### RECORDS
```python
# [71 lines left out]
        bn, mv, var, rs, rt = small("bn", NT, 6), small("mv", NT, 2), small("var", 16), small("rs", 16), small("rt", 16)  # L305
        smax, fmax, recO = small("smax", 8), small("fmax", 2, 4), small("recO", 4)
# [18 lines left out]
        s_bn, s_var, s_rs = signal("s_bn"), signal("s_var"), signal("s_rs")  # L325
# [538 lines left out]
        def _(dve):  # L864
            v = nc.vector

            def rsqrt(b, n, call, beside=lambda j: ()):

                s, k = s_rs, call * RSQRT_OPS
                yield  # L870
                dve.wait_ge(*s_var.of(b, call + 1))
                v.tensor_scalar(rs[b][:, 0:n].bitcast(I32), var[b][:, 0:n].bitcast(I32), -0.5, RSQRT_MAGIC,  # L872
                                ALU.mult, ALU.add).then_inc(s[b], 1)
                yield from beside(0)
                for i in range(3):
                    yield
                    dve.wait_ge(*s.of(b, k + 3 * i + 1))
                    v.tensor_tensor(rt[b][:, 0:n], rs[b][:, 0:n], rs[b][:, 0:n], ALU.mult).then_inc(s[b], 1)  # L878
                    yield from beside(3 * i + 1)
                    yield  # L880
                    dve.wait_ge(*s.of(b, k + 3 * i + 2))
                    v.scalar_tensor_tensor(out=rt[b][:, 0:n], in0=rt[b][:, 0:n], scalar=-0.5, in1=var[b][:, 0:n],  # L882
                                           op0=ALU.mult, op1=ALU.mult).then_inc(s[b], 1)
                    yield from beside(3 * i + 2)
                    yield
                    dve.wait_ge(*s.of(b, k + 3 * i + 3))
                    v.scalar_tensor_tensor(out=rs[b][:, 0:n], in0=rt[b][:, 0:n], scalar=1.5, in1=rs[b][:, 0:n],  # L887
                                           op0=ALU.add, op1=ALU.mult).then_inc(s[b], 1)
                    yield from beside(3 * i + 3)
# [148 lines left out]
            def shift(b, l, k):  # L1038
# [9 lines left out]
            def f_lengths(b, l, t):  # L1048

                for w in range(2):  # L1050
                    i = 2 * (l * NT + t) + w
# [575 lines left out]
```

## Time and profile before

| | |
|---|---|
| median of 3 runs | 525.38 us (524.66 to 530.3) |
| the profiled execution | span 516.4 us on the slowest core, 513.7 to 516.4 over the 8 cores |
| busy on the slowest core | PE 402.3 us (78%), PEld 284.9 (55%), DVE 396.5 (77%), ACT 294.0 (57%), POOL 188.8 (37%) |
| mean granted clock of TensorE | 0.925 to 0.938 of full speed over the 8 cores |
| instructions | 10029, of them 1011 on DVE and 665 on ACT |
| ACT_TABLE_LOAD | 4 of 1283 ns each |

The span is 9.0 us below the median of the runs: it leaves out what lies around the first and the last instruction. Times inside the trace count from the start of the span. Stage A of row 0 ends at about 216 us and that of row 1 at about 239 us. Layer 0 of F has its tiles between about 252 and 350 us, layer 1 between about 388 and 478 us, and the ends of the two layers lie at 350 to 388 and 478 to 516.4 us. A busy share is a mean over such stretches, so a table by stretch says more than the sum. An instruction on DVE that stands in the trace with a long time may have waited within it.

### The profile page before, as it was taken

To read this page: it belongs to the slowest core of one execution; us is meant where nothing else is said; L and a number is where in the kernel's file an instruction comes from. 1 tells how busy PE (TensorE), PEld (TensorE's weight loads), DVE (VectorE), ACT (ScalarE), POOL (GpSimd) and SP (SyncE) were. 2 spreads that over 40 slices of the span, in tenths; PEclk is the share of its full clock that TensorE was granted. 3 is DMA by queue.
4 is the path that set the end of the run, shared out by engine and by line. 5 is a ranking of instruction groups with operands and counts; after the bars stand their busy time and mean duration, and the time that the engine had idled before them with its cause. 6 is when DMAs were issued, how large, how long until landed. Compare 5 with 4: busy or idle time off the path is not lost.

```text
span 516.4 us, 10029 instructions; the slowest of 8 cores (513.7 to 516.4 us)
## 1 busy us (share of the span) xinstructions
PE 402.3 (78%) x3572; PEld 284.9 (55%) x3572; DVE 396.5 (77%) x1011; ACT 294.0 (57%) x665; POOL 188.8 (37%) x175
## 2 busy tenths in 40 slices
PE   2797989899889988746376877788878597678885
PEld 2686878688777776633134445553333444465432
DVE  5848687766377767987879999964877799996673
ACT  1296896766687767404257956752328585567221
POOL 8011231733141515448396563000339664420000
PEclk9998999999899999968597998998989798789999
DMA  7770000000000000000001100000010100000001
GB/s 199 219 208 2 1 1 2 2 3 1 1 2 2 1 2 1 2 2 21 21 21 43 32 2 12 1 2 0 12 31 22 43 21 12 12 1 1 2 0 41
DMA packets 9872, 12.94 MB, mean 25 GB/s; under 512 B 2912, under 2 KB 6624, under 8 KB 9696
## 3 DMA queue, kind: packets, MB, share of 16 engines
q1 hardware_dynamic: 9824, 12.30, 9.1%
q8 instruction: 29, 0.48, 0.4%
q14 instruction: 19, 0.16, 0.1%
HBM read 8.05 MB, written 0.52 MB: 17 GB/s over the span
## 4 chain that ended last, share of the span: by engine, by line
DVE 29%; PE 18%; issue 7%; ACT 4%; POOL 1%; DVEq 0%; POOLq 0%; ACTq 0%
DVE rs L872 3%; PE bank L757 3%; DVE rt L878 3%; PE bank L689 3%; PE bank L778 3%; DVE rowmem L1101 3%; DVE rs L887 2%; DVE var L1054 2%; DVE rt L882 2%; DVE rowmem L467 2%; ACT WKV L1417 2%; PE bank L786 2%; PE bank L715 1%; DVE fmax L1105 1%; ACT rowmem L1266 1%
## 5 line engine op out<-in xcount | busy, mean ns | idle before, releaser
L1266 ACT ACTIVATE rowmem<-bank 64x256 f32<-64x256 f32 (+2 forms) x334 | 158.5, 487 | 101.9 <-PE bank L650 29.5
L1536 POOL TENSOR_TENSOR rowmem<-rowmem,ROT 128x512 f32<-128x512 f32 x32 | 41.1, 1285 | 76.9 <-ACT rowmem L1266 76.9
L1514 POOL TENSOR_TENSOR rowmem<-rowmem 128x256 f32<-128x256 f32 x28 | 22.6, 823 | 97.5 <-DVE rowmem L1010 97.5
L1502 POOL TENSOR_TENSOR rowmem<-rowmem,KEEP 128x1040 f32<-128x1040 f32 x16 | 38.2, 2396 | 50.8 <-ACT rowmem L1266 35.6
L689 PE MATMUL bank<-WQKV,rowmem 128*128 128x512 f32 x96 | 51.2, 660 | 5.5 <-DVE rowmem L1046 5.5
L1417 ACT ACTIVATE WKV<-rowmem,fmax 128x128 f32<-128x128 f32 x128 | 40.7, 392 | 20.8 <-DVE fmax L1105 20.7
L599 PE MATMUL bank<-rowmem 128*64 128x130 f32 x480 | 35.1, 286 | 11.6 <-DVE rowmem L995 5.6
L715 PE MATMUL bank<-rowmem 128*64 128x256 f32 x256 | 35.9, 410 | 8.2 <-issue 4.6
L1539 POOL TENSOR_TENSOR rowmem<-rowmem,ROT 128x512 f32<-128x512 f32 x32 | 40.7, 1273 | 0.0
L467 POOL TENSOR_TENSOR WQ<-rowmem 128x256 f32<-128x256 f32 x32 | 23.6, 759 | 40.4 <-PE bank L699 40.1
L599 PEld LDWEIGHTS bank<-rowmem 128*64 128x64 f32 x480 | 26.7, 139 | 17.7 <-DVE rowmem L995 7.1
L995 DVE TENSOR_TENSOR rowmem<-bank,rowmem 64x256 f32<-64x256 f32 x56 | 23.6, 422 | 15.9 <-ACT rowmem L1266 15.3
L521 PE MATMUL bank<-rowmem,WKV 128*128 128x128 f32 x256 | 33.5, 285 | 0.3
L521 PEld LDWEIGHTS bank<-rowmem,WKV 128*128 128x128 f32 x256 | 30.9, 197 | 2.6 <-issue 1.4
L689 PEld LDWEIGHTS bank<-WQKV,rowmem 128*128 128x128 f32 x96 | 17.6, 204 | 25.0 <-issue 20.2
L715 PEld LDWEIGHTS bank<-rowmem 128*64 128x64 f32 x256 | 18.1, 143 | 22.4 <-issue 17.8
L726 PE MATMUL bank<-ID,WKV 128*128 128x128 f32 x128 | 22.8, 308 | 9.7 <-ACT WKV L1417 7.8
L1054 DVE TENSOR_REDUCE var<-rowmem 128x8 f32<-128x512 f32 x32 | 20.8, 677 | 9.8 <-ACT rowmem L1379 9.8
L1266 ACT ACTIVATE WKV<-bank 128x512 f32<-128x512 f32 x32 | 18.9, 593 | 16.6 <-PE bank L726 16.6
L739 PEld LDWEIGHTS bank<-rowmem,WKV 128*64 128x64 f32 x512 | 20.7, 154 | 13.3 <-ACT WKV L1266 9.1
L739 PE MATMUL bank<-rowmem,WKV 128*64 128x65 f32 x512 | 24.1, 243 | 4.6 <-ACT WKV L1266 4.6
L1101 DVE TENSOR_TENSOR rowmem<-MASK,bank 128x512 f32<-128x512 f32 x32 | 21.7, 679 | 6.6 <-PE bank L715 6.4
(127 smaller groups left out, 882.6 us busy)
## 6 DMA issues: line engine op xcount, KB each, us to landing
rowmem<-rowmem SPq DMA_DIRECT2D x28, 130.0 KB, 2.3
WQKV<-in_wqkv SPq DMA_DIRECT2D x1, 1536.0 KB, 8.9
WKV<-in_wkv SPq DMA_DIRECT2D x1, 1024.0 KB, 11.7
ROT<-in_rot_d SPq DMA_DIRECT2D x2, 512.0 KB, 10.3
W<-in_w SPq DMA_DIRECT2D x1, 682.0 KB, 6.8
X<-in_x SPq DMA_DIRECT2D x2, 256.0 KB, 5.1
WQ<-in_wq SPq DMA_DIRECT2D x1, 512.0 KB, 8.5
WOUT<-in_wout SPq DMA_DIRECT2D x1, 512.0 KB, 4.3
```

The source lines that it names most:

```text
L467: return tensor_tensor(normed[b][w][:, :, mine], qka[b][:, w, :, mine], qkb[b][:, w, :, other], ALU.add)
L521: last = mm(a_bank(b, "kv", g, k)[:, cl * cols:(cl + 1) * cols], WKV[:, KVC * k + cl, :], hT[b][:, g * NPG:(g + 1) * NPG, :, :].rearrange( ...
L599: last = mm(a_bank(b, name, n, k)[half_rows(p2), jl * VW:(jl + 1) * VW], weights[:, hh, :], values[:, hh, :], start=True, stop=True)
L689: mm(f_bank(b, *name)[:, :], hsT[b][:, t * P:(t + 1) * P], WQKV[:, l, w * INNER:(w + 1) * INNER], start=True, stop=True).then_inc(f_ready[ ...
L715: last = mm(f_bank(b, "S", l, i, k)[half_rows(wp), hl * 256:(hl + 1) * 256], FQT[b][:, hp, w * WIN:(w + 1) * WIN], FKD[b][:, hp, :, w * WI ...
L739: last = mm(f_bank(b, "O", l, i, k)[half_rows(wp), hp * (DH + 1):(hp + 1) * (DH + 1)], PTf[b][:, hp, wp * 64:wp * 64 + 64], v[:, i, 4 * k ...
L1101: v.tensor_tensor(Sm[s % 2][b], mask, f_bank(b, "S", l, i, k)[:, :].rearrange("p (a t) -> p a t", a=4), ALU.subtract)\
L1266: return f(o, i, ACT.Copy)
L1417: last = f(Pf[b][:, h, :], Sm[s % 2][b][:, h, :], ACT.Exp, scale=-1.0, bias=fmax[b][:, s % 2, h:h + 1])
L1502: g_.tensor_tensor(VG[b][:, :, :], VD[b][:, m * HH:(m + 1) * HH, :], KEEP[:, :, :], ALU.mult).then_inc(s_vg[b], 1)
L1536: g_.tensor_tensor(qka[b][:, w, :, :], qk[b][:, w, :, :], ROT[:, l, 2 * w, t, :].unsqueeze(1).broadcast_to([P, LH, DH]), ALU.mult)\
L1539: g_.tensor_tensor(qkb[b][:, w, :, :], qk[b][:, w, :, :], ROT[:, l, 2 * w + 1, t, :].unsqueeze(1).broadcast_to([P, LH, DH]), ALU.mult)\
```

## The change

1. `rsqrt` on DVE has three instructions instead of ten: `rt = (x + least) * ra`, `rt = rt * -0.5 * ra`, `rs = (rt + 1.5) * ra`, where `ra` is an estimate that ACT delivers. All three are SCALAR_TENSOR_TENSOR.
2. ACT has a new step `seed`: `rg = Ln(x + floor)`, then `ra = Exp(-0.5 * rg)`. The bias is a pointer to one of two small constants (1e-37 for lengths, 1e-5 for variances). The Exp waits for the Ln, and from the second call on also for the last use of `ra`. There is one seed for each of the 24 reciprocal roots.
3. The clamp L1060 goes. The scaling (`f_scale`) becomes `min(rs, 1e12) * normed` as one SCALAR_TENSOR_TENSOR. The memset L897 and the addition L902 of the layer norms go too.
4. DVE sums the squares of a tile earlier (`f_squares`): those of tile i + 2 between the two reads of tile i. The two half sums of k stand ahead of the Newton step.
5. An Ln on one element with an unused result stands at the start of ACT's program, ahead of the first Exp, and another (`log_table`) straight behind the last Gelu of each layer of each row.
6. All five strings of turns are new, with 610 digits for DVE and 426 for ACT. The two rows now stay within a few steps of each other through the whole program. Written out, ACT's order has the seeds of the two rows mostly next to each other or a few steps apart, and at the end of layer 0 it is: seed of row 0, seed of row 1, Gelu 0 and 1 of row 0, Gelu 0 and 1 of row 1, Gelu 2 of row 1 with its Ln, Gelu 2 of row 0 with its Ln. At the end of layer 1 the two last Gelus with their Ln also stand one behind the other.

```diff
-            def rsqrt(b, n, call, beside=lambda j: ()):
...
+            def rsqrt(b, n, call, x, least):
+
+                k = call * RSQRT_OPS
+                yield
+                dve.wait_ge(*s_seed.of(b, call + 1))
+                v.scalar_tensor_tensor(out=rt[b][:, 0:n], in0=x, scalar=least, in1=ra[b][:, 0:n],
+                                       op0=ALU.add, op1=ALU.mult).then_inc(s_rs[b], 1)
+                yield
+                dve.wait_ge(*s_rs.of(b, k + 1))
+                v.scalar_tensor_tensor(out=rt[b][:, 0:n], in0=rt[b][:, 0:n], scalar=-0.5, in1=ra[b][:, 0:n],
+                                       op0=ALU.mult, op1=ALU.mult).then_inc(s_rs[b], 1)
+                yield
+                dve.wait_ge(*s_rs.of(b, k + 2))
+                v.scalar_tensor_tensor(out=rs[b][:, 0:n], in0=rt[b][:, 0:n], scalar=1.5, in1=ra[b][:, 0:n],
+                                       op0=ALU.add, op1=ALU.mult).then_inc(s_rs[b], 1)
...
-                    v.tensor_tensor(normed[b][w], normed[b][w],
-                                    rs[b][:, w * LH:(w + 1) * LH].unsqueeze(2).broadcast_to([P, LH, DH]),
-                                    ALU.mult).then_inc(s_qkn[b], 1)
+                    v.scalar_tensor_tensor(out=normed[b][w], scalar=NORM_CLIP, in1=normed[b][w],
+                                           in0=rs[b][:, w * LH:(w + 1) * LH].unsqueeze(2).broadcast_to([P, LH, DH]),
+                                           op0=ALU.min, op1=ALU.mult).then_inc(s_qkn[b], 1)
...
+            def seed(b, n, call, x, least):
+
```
######
*THE PROBLEM*
Your reply is to repeat, unchanged, the lines above running from the one with "to 530.3) |" up to and including the one with "188.8 (37%) |".

*RESPONSE*
| median of 3 runs | 525.38 us (524.66 to 530.3) |
| the profiled execution | span 516.4 us on the slowest core, 513.7 to 516.4 over the 8 cores |
| busy on the slowest core | PE 402.3 us (78%), PEld 284.9 (55%), DVE 396.5 (77%), ACT 294.0 (57%), POOL 188.8 (37%) |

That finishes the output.